Project Summary
Bacteriophages, phages for short, are extremely abundant and diverse in the environment but
also very under sampled and understudied. A major factor limiting the characterization of more phages
is the lack of fast and efficient methods to do so. Alghough, techniques have been developed to find the
receptor of a given phage on its host cell, no techniques to find phages dependent on a given receptor
have been developed. However, this second method may be even more important. Such a technique
would allow a user to select a bacterial membrane protein or structure of interest and preferentially
select environmental phages that require it for infection. This could be useful for understanding the
fluctuations of bacterial membrane structures across different ecological systems or for informing which
environmental phages will make the best therapies.

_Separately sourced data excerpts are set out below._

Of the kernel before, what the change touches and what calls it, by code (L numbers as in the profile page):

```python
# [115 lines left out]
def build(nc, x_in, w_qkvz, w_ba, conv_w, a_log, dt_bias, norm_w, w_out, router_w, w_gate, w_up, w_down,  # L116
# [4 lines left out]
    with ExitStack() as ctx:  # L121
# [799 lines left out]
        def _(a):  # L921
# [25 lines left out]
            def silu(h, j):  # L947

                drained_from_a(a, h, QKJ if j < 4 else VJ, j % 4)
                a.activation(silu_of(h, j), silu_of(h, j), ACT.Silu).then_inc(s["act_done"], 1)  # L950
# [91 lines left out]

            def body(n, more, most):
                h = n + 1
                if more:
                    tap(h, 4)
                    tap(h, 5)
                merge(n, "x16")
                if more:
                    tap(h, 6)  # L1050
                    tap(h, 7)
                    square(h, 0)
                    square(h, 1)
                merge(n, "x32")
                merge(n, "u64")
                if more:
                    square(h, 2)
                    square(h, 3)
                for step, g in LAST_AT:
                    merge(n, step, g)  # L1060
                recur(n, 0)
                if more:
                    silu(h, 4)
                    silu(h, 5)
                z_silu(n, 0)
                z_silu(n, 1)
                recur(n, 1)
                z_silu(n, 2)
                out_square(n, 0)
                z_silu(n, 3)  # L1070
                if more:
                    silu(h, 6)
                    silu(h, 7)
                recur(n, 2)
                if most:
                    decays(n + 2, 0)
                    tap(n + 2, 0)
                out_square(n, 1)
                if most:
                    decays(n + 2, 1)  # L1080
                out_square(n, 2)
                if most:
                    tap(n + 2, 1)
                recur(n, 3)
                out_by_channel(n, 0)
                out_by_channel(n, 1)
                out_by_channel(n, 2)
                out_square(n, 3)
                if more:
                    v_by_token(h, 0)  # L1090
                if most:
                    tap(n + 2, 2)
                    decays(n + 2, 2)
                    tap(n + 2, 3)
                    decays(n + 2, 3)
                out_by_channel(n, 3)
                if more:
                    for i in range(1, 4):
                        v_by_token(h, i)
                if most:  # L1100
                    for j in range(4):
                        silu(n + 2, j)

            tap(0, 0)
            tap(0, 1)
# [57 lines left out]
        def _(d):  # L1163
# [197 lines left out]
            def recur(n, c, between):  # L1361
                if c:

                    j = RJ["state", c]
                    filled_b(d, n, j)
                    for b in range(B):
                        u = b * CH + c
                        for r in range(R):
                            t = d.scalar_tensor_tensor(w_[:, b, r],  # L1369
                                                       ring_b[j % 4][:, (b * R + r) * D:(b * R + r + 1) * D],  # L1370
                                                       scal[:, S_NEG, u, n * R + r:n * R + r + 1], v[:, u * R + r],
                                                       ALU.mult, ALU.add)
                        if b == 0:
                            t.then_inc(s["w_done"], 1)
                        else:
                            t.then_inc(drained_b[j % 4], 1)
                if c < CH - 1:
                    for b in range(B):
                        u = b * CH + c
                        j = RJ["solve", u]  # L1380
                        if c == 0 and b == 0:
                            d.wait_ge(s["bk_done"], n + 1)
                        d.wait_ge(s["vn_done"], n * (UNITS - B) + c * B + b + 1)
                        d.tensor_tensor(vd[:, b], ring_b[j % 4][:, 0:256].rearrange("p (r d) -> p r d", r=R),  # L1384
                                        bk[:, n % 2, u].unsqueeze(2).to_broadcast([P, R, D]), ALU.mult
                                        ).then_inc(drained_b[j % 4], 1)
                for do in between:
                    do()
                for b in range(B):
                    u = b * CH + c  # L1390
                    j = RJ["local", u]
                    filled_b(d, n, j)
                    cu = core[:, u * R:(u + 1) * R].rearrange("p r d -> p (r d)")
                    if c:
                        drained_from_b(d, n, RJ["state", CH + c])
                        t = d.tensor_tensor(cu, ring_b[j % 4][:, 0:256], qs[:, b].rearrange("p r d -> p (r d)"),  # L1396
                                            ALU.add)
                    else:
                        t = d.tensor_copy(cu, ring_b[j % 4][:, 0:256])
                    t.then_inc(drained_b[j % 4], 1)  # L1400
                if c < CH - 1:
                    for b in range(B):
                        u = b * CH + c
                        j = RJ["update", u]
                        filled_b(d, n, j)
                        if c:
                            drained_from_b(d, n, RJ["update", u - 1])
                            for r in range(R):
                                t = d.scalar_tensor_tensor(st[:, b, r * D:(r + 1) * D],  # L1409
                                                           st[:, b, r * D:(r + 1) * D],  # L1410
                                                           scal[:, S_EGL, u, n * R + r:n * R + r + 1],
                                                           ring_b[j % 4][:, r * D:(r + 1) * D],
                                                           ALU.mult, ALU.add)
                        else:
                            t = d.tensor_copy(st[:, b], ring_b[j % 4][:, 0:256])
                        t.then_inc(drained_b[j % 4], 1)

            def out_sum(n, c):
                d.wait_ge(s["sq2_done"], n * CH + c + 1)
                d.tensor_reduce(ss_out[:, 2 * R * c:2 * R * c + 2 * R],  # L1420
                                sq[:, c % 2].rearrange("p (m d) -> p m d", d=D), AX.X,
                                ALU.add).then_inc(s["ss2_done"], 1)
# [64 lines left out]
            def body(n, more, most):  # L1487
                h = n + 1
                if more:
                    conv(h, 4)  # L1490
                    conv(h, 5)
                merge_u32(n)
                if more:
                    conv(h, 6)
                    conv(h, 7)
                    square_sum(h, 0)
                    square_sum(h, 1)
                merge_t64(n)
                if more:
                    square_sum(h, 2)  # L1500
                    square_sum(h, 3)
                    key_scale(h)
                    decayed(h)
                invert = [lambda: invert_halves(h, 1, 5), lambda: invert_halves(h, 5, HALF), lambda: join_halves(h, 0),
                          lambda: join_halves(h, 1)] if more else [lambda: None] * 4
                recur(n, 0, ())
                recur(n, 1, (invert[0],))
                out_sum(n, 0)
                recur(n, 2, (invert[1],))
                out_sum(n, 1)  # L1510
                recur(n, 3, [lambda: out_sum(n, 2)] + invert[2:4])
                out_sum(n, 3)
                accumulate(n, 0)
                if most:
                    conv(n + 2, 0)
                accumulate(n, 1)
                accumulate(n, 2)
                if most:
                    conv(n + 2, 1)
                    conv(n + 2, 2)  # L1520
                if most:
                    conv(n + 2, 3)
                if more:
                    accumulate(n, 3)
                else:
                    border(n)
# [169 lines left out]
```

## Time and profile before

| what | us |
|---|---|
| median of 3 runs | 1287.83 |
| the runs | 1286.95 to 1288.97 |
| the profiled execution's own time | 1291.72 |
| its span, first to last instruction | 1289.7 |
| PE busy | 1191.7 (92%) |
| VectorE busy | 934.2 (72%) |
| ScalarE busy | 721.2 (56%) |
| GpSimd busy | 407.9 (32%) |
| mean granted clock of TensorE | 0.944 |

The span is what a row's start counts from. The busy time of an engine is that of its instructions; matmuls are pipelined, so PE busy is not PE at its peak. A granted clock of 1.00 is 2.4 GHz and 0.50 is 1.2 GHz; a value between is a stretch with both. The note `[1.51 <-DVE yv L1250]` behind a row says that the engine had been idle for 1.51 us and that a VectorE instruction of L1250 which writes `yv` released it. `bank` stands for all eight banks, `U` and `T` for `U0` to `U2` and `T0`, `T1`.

This proposal will develop a novel and generalizable assay for receptor-guided discovery
of environmental phages using co-culture. The current standard technique includes a classic plaque
assay where a single host strain of bacteria is grown in a lawn with an environmental sample of
phages. Each phage infecting the host bacteria causes a clearing in the lawn called a plaque, and
unique phages are not identifiable based on the appearance of the resulting plaques. The novel assay
proposed here adds a new visual signal by co-culturing multiple strains of bacteria in the lawn. Each
strain is a single gene knockout and tagged with a unique fluorescent maker. Phages with infection
cycles independent of any of the proteins knocked out will lyse every strain on the plate and leave no
fluorescent signal in the plaque. Phages of interest will lyse only a subset of the bacterial strains in the
lawn, and the fluorescent signal corresponding to the required protein knockout will show through the
plaque. In this way the novel assay differentiates plaques by the dependencies of the original infecting
phage and allows for targeted isolation of phages of interest in just one experimental step. This project
will be completed in a highly interdisciplinary environment where the experimental protocols,
computational analysis, and hardware can all be developed with equal rigor.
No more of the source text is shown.